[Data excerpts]
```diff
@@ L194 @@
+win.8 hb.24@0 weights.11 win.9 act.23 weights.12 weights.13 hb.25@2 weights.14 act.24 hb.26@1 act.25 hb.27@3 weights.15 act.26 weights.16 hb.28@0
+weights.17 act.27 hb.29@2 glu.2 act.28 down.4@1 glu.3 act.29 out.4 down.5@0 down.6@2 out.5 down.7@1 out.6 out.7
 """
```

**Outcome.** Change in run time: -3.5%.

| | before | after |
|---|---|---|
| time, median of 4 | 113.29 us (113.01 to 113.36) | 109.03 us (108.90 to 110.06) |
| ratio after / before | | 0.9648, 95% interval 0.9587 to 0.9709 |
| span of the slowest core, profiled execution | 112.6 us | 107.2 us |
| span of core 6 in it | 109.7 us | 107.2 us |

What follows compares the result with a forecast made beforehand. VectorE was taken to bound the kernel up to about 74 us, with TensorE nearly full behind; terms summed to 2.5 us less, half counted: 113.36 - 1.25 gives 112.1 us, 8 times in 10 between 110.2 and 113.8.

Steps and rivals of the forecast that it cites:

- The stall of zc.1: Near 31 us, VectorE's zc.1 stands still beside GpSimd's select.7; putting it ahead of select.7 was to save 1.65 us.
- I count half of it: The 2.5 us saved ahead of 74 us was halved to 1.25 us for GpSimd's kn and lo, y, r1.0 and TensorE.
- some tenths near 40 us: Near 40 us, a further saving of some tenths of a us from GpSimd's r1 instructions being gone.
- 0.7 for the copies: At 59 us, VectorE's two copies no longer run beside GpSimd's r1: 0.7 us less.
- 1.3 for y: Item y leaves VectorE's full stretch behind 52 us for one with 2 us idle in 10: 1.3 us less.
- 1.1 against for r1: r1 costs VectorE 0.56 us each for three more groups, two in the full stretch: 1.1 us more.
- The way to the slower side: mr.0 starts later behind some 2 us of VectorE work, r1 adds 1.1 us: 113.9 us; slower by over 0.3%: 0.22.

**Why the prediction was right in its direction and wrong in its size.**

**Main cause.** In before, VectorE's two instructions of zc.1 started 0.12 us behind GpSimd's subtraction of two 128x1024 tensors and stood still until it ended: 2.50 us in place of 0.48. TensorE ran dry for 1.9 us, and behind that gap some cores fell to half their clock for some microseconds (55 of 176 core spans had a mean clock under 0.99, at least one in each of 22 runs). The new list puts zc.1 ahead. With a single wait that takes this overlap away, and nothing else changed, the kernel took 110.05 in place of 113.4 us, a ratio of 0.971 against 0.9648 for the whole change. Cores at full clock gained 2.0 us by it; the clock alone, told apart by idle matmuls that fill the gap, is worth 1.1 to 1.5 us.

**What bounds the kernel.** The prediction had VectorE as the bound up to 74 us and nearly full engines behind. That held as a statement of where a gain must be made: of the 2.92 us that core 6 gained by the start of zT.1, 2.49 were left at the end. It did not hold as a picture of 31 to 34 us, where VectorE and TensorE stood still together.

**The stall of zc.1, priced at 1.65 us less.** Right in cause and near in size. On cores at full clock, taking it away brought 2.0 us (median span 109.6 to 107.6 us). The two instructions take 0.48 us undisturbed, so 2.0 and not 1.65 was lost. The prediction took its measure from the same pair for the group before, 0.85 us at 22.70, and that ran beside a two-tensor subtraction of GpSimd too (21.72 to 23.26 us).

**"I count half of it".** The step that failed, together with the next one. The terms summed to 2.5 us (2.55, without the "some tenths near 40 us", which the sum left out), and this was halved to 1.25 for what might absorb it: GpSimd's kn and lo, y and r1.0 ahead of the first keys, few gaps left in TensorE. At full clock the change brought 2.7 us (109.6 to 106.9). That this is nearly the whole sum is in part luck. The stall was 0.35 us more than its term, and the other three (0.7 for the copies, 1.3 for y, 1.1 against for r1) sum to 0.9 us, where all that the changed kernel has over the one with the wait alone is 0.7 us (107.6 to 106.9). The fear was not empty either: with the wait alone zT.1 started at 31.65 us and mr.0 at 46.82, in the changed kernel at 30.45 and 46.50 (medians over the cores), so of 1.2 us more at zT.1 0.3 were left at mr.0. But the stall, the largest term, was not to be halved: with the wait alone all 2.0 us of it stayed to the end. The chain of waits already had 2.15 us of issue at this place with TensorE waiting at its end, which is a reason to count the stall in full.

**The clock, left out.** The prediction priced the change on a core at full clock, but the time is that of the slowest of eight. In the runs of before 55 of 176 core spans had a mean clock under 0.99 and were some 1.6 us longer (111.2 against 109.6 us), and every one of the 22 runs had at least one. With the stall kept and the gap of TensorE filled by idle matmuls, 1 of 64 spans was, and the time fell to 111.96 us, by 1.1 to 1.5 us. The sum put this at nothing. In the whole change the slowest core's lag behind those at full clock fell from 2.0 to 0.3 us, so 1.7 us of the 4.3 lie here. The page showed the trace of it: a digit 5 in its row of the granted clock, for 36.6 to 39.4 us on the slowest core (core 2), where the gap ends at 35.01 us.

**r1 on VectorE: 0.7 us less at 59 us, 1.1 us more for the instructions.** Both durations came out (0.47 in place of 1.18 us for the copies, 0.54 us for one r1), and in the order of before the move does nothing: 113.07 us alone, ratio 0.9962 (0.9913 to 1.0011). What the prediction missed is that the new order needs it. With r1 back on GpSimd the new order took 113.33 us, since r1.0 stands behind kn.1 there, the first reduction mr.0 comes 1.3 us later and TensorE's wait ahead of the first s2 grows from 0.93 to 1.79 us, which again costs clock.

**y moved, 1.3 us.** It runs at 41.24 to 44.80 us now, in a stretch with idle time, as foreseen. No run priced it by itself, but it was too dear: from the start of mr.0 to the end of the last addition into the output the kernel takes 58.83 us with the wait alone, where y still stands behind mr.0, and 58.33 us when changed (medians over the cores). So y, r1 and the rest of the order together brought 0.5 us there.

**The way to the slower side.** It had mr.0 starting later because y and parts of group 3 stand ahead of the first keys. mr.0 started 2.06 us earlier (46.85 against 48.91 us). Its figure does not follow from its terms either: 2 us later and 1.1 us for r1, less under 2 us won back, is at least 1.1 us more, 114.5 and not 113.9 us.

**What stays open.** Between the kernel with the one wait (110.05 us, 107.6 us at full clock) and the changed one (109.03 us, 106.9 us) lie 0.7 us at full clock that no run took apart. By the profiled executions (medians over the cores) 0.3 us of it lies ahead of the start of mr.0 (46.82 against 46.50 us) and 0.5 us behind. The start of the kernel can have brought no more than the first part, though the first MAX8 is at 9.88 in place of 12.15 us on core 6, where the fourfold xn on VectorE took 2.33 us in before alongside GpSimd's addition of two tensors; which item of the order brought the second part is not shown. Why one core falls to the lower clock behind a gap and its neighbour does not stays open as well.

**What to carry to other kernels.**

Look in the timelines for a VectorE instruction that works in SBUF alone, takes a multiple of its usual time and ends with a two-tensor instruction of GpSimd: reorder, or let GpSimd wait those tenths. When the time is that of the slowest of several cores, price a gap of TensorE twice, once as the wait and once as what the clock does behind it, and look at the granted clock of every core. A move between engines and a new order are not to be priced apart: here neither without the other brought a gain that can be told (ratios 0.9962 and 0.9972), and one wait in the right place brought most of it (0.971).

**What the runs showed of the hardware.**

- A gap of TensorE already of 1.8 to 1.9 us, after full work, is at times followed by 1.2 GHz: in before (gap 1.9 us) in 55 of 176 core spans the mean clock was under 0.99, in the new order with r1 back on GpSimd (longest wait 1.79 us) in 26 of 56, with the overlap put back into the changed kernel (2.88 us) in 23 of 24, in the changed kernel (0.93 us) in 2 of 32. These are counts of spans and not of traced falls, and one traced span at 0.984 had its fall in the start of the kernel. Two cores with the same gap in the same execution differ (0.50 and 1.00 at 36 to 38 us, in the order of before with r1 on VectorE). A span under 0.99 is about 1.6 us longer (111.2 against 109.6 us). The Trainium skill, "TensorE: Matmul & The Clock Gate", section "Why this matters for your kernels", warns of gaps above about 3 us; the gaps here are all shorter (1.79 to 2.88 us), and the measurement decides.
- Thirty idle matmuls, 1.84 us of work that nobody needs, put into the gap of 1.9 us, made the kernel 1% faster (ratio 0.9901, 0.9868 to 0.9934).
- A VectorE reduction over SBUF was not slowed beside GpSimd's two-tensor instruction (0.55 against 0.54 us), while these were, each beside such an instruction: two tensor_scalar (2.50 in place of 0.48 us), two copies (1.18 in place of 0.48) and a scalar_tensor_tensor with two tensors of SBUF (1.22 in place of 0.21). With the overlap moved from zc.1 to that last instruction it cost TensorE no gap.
...
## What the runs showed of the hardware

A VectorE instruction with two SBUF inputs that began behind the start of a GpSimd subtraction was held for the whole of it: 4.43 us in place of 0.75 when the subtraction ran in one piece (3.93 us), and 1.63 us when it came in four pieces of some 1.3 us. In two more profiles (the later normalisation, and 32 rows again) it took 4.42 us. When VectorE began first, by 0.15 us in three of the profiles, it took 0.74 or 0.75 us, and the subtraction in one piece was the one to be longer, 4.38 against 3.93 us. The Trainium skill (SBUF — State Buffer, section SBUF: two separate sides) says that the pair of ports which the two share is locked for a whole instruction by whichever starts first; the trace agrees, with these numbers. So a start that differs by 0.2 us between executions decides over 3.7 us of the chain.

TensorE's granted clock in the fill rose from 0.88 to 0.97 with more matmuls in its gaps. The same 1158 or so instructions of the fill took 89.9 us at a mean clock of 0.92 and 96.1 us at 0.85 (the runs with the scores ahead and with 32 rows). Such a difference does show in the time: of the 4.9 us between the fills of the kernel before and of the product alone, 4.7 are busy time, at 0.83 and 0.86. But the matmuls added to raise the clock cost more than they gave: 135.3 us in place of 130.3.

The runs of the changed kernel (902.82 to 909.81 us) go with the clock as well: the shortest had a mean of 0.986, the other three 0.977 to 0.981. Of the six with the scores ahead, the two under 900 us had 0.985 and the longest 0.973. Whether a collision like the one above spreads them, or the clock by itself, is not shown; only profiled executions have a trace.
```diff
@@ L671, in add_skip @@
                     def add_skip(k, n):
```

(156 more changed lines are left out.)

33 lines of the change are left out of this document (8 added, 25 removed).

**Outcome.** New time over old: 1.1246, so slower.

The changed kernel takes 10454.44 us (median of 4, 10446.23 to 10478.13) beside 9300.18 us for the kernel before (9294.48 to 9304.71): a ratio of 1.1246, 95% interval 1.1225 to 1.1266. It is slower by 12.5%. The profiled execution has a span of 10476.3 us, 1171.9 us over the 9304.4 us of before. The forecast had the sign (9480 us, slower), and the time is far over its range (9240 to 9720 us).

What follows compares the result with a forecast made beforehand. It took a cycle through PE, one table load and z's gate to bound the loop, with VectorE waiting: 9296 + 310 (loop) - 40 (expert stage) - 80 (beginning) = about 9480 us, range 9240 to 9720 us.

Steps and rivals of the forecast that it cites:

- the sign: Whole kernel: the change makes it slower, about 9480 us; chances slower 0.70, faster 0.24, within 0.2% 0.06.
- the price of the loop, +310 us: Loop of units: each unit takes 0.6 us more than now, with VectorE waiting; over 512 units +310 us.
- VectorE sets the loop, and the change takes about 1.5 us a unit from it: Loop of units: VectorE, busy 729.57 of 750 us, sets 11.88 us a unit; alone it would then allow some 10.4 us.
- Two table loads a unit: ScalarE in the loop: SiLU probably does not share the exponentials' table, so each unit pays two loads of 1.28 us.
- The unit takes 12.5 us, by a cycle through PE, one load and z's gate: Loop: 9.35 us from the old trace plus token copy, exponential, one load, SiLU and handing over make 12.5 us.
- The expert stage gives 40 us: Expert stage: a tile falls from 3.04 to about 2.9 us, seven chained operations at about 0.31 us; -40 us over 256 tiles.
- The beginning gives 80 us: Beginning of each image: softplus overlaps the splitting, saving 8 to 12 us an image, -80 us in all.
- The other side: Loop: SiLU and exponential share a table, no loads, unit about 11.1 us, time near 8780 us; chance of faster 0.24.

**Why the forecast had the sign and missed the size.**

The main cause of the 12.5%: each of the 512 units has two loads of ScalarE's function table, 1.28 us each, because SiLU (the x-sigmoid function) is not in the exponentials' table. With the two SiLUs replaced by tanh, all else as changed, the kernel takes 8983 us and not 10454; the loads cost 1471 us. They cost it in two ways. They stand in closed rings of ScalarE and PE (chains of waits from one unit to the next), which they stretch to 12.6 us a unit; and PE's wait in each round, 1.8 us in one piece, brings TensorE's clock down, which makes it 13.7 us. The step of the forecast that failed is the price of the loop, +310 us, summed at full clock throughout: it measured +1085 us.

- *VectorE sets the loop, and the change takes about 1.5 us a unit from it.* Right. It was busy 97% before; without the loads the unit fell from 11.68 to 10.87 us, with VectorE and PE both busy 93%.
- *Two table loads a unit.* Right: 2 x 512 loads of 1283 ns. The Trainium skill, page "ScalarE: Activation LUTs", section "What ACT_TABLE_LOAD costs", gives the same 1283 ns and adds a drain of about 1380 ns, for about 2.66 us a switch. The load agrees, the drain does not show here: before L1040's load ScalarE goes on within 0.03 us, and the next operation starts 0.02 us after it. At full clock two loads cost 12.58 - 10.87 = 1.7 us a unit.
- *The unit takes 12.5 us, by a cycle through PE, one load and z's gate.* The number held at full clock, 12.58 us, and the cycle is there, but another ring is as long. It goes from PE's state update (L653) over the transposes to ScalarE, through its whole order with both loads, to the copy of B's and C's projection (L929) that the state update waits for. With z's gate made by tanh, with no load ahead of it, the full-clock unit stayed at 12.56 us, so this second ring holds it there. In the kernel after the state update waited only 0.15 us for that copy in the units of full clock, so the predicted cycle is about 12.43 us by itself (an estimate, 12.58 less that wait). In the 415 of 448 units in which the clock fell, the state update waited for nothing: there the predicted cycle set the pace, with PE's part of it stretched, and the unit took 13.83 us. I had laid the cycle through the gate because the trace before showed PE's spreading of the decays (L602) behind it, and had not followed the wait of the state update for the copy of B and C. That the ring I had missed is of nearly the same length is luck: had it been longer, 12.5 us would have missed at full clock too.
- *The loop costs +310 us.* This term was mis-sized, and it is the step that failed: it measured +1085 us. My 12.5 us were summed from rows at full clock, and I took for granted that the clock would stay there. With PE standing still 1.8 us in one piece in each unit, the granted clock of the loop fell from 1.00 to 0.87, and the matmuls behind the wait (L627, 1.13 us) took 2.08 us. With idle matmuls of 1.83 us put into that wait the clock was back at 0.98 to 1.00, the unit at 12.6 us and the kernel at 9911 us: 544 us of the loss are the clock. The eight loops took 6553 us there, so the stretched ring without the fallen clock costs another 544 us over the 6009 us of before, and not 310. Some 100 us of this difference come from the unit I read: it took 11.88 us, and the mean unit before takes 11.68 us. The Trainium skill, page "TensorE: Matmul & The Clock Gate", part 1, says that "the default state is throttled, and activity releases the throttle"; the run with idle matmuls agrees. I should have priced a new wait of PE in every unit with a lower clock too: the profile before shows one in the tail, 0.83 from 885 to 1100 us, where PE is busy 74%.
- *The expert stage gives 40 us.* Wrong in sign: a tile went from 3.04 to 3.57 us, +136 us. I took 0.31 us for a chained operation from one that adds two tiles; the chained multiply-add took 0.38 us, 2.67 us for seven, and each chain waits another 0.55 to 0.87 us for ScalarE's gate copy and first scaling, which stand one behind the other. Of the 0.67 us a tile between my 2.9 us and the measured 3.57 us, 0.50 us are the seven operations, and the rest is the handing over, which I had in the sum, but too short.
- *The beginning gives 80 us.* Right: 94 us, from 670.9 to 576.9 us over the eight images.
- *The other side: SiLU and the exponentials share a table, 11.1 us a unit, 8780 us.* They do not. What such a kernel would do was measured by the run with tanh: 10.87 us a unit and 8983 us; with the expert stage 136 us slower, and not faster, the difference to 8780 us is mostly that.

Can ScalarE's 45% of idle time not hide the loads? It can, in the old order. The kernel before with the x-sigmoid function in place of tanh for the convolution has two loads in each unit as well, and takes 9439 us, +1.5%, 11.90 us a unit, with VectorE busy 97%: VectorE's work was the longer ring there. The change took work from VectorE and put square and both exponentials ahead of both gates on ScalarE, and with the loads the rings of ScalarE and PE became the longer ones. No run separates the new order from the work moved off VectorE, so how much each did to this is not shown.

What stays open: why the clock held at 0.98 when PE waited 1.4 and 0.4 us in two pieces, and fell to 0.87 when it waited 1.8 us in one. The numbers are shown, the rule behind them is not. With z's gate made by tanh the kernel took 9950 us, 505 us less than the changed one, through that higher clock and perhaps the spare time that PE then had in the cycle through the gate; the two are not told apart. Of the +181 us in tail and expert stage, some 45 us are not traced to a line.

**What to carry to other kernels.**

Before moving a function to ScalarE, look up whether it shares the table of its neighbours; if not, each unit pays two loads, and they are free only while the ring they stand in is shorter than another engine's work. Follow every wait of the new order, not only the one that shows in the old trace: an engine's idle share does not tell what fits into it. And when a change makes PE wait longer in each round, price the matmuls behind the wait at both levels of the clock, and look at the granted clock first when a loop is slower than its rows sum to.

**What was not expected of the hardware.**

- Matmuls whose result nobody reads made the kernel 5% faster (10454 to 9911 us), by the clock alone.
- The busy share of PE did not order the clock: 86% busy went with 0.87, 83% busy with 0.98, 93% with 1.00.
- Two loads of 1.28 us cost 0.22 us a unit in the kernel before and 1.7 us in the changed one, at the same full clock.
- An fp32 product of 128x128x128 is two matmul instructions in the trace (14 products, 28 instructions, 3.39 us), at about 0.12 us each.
...
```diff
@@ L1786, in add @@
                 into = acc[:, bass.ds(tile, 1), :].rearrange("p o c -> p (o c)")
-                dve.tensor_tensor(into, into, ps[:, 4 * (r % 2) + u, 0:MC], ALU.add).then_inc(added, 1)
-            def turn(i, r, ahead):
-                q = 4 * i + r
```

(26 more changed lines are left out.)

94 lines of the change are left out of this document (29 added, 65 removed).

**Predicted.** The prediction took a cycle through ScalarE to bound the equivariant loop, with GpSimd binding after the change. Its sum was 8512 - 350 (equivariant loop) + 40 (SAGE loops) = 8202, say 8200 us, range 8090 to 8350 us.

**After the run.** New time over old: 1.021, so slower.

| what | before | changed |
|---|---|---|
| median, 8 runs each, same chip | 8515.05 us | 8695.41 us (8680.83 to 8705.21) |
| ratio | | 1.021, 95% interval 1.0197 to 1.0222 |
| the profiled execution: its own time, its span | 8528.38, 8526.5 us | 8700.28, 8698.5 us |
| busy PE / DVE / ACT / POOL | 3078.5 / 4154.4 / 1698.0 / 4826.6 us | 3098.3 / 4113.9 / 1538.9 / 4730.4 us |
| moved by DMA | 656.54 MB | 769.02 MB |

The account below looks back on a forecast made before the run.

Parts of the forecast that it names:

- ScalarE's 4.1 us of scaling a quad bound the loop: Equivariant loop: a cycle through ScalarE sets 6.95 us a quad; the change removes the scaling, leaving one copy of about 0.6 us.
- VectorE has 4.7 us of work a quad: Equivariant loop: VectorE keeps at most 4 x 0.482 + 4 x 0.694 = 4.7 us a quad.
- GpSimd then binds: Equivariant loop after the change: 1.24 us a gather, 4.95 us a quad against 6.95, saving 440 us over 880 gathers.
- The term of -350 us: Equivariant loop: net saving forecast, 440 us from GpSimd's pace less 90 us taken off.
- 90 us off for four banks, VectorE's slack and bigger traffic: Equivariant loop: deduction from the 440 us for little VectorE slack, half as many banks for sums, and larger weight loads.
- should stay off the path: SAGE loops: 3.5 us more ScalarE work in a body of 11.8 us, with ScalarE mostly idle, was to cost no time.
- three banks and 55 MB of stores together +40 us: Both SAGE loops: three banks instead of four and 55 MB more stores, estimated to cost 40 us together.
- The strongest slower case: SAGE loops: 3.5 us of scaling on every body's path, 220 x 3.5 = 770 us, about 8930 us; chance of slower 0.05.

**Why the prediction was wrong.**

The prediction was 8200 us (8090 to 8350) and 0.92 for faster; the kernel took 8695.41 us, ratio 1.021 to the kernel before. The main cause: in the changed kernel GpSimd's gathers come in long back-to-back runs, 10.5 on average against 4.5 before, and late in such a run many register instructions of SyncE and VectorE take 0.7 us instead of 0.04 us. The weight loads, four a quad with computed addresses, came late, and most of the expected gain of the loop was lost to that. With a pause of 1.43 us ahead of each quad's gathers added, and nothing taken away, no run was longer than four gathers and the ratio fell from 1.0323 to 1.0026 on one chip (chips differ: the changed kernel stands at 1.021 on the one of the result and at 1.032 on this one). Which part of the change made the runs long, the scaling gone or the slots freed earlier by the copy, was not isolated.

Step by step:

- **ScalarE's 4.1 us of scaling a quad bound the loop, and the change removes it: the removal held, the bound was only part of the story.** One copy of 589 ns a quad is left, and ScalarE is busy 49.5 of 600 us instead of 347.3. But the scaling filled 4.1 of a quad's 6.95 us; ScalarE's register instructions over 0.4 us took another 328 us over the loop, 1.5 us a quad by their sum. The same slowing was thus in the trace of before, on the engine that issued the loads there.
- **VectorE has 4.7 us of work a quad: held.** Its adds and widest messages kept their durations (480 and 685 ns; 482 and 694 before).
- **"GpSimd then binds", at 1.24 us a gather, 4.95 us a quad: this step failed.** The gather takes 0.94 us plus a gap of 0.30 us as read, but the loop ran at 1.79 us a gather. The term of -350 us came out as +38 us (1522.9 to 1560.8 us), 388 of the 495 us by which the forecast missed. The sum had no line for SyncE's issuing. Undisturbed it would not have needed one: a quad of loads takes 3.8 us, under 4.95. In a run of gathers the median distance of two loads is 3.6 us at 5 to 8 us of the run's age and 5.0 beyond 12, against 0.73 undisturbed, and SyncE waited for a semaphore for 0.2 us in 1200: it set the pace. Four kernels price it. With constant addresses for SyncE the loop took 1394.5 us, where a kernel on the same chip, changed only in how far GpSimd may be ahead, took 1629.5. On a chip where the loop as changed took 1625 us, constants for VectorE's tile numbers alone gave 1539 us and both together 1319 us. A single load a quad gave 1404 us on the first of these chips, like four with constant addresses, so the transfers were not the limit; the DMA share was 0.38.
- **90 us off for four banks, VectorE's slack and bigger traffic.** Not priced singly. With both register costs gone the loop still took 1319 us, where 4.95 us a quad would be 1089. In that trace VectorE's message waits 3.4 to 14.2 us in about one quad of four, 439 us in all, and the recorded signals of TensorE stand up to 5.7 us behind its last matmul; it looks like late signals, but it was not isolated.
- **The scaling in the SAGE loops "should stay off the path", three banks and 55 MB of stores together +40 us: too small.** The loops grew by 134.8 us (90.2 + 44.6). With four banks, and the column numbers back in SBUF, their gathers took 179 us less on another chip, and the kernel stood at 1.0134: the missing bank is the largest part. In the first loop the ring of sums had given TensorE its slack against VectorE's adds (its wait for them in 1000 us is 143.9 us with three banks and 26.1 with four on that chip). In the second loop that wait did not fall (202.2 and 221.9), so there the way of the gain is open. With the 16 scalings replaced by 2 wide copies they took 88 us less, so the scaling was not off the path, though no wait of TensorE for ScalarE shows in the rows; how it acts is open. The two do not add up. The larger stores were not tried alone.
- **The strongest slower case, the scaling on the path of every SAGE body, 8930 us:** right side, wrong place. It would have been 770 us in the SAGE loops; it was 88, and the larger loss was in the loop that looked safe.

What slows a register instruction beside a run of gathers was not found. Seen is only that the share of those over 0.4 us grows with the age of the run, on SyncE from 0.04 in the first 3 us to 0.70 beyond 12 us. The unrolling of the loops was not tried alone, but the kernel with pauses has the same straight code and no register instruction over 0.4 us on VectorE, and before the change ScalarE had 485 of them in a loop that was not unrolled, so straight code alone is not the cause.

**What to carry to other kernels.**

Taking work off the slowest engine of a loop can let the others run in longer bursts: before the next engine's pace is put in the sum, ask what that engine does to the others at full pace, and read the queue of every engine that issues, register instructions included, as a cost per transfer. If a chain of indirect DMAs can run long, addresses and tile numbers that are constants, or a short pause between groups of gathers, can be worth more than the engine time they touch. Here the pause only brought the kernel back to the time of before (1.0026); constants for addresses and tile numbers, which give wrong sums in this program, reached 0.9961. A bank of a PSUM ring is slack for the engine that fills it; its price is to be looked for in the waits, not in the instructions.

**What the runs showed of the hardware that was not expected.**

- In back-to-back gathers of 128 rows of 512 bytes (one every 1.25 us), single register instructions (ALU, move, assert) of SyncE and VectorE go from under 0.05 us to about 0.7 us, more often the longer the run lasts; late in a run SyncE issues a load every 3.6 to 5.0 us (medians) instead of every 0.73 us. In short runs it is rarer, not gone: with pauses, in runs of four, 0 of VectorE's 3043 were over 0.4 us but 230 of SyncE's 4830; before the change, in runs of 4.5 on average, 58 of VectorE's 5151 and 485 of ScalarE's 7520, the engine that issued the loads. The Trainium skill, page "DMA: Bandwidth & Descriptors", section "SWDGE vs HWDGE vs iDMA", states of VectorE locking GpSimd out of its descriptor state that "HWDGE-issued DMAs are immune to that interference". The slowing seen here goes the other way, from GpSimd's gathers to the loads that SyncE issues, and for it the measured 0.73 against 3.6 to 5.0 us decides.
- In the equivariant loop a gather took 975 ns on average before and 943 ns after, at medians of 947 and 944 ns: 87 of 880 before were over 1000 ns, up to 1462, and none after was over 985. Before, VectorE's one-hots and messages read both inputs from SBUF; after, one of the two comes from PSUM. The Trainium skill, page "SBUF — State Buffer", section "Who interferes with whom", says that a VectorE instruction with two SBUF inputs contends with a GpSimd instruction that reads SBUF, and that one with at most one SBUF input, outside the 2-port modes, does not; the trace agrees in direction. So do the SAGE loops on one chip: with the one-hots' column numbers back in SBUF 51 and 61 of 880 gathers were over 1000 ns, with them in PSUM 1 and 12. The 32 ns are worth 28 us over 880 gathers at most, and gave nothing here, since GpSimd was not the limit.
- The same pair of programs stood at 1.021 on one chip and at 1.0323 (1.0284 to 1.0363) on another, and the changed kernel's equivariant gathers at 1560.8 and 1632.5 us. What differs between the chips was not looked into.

> [What to do]: Across the entries above, find each line with the word "document" and please copy it out.

> [Solution]:
33 lines of the change are left out of this document (8 added, 25 removed).
94 lines of the change are left out of this document (29 added, 65 removed).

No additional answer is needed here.